● **TASK TO COMPLETE**:
Every line with "stood" in it should be copied from the data.

===== RECORDS FOR THIS TASK =====

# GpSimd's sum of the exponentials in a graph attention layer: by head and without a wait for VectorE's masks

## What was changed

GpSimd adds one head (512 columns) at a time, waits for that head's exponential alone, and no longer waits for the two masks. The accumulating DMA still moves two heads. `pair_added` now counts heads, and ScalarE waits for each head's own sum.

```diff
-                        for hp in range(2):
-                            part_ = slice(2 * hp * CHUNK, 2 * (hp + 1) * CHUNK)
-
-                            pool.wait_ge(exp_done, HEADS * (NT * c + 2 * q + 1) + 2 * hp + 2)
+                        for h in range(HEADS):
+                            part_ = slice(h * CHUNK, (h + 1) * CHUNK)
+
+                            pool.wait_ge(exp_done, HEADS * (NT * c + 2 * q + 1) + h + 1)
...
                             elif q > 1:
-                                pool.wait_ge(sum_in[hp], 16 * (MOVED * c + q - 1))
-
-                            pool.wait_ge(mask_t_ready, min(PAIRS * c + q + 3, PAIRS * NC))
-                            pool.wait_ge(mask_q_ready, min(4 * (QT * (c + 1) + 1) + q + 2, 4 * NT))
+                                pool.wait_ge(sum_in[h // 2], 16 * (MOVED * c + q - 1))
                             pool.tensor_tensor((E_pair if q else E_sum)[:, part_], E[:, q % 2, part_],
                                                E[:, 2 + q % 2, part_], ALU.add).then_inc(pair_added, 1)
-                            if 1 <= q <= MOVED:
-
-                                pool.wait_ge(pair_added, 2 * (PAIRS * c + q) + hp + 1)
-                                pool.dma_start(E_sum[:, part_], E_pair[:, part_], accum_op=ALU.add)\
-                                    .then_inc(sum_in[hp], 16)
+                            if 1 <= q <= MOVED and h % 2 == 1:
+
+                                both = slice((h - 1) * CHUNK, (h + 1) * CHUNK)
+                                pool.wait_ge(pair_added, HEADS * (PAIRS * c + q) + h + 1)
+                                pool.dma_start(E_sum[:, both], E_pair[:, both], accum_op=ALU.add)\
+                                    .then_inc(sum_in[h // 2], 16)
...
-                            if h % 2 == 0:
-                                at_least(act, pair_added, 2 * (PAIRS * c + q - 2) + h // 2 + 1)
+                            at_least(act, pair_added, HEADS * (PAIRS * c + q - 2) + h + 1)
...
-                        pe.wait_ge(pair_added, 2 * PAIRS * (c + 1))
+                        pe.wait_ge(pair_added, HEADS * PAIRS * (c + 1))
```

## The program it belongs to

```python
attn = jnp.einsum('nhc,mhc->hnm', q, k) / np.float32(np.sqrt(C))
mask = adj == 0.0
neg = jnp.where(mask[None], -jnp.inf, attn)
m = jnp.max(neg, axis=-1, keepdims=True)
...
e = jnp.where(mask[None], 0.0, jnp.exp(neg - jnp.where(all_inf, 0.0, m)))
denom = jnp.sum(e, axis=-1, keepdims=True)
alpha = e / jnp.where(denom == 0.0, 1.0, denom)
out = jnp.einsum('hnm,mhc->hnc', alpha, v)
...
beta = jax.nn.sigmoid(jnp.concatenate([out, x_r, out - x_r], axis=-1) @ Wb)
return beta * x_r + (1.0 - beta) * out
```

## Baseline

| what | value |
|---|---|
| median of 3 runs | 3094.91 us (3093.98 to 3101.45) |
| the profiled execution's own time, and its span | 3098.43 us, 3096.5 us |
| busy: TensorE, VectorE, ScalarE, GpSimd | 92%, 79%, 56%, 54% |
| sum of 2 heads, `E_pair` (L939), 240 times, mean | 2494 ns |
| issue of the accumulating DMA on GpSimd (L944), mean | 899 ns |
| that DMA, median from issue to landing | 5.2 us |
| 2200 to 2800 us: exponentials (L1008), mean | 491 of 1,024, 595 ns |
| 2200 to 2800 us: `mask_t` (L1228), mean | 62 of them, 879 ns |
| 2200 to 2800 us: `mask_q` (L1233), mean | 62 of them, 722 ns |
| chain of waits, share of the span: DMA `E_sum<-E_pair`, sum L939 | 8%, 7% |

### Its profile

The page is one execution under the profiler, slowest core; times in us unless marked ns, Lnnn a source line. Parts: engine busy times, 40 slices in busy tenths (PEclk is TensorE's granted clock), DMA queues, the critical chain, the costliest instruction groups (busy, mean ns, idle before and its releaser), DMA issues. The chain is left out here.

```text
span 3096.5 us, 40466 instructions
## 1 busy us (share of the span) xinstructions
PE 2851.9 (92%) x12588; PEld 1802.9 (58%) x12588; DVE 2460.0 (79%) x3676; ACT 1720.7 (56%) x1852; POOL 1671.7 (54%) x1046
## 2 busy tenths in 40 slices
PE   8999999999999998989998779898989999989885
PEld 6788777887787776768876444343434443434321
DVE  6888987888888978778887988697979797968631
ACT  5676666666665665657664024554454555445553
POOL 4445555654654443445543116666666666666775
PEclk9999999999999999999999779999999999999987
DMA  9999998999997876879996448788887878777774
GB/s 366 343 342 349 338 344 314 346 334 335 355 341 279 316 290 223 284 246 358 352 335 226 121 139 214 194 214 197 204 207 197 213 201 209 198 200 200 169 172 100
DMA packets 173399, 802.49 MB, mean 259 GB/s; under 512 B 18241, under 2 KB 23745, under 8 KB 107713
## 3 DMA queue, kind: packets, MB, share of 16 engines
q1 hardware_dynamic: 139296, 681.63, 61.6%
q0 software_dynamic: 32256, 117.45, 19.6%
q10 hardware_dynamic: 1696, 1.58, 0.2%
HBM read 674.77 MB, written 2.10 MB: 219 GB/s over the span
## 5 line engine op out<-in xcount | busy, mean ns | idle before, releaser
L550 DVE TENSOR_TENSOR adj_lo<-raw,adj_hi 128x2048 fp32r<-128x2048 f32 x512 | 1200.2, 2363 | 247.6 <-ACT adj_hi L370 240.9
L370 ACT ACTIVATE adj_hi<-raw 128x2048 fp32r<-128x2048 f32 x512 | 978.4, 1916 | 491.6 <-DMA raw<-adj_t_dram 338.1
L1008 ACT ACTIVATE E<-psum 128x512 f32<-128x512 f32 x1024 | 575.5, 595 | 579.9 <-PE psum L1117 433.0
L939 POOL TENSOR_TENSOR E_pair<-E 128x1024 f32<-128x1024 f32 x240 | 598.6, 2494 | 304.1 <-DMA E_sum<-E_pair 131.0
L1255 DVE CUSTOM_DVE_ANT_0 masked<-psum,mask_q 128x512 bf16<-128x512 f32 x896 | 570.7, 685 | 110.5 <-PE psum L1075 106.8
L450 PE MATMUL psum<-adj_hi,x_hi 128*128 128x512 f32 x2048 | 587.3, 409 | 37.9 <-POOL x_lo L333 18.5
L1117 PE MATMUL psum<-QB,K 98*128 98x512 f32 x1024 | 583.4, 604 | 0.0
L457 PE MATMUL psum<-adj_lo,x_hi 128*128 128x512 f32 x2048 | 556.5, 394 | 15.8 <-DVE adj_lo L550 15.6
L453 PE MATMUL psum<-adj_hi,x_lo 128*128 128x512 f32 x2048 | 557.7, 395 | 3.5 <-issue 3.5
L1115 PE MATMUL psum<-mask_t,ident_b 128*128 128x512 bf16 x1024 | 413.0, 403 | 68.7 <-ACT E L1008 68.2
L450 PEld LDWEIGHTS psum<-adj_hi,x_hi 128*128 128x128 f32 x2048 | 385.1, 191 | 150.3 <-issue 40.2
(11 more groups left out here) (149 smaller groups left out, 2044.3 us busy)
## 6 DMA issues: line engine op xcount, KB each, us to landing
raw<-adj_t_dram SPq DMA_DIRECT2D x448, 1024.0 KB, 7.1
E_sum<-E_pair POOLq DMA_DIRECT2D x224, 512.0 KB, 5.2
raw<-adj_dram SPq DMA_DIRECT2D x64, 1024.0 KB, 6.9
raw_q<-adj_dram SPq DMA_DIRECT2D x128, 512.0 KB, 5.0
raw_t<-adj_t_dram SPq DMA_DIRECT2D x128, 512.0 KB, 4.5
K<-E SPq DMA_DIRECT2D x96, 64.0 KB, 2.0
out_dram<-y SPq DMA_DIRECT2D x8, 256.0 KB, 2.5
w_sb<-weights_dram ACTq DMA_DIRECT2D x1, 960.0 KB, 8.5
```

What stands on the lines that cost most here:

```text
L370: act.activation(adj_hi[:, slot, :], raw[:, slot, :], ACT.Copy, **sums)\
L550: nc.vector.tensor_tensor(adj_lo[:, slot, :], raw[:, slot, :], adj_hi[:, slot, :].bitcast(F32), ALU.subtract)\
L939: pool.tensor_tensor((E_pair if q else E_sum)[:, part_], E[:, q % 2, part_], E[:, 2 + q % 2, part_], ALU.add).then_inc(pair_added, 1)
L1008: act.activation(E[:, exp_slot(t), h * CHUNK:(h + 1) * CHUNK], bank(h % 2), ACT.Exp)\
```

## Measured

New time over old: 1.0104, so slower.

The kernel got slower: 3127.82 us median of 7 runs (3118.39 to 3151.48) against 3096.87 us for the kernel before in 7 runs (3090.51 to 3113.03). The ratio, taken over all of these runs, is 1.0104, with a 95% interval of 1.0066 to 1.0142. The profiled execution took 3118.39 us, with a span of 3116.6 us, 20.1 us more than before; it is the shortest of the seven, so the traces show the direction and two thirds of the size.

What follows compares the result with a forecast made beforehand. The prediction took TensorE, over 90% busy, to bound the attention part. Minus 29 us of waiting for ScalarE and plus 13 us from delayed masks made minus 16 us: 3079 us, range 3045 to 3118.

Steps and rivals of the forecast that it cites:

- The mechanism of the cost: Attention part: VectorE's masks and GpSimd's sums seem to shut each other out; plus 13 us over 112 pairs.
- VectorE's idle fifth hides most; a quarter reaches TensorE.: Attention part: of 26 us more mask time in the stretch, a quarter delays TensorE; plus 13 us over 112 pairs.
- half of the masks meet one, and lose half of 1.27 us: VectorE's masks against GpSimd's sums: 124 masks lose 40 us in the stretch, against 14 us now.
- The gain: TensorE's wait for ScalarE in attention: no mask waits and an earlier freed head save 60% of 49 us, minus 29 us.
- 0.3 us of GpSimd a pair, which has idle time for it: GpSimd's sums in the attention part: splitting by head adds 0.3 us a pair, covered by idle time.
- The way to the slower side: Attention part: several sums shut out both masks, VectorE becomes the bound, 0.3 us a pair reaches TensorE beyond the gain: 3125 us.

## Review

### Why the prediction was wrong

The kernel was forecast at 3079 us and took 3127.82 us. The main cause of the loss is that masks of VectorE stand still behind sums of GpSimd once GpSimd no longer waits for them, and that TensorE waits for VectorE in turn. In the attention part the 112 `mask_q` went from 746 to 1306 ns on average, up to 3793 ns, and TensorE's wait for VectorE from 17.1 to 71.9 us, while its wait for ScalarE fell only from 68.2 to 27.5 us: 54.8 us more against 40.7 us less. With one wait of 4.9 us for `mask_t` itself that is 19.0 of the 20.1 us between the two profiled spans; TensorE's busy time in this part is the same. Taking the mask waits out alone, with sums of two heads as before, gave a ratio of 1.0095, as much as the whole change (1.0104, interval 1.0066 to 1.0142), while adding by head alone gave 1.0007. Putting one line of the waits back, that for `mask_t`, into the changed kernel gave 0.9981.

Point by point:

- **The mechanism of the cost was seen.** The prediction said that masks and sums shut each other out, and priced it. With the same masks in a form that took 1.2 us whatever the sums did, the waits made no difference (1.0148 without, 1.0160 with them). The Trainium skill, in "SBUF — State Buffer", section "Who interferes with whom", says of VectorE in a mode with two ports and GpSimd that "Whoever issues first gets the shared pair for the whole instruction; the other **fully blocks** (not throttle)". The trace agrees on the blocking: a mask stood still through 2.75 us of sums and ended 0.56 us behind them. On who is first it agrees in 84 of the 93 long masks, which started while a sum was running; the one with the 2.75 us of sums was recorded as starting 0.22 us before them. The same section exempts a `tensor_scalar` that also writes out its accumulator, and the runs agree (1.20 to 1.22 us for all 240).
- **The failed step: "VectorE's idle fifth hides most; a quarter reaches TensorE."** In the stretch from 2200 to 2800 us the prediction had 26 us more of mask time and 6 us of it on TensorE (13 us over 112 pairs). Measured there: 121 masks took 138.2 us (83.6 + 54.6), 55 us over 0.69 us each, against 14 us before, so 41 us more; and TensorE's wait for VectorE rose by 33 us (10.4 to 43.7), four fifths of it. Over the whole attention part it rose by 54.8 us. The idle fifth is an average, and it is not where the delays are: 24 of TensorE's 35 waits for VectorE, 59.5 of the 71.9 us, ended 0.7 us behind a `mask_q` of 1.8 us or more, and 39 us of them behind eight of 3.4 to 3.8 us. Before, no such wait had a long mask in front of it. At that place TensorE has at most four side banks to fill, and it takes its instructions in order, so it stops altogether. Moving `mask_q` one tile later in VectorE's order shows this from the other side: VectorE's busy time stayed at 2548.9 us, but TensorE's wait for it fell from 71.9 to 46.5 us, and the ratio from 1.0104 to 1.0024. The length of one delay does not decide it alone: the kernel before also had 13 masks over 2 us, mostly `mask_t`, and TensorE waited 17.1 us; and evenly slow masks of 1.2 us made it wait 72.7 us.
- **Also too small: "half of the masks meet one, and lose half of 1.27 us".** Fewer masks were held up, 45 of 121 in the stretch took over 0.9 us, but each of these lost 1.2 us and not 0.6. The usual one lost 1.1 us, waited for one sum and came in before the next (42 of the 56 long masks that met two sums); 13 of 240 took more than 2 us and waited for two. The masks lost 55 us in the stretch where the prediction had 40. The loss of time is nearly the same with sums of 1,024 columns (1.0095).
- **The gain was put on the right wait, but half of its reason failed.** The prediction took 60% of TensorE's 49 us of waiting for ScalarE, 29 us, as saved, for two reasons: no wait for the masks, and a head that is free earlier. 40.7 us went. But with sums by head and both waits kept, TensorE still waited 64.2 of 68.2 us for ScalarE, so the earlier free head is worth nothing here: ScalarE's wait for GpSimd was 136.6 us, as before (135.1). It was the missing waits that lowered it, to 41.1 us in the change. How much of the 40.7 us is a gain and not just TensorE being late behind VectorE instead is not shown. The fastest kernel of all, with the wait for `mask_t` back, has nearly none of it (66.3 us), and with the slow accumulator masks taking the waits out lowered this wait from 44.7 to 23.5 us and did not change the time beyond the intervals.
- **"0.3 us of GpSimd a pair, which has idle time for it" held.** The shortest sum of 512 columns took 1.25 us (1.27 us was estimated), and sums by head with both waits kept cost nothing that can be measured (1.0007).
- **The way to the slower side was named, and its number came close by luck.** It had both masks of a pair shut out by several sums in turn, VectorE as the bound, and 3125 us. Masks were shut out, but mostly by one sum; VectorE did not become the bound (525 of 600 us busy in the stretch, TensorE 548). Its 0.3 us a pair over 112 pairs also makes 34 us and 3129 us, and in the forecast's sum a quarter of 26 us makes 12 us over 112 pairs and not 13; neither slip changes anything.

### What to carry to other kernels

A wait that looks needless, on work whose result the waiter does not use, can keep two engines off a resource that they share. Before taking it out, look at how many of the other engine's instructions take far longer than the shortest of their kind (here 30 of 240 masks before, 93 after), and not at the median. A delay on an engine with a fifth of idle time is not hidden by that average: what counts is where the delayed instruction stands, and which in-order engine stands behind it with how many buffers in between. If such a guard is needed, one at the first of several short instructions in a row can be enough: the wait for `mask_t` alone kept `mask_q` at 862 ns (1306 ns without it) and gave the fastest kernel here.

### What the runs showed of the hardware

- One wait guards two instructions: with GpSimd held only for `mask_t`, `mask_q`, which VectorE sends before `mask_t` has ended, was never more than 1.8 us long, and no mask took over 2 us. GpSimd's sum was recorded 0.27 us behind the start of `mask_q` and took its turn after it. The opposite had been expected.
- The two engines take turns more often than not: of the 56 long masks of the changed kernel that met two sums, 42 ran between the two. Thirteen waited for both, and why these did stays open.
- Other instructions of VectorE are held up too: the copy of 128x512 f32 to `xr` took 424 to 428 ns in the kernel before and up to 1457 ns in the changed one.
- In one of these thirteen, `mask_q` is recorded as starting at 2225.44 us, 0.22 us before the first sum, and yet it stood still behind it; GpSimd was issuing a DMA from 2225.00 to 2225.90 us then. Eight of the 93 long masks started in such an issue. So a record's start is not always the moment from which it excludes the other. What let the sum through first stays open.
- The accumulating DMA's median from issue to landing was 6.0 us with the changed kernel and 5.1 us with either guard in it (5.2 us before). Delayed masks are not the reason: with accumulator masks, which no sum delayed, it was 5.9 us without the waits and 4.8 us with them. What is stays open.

=====

● **EXERCISE RESULT**:
- **The mechanism of the cost was seen.** The prediction said that masks and sums shut each other out, and priced it. With the same masks in a form that took 1.2 us whatever the sums did, the waits made no difference (1.0148 without, 1.0160 with them). The Trainium skill, in "SBUF — State Buffer", section "Who interferes with whom", says of VectorE in a mode with two ports and GpSimd that "Whoever issues first gets the shared pair for the whole instruction; the other **fully blocks** (not throttle)". The trace agrees on the blocking: a mask stood still through 2.75 us of sums and ended 0.56 us behind them. On who is first it agrees in 84 of the 93 long masks, which started while a sum was running; the one with the 2.75 us of sums was recorded as starting 0.22 us before them. The same section exempts a `tensor_scalar` that also writes out its accumulator, and the runs agree (1.20 to 1.22 us for all 240).
- In one of these thirteen, `mask_q` is recorded as starting at 2225.44 us, 0.22 us before the first sum, and yet it stood still behind it; GpSimd was issuing a DMA from 2225.00 to 2225.90 us then. Eight of the 93 long masks started in such an issue. So a record's start is not always the moment from which it excludes the other. What let the sum through first stays open.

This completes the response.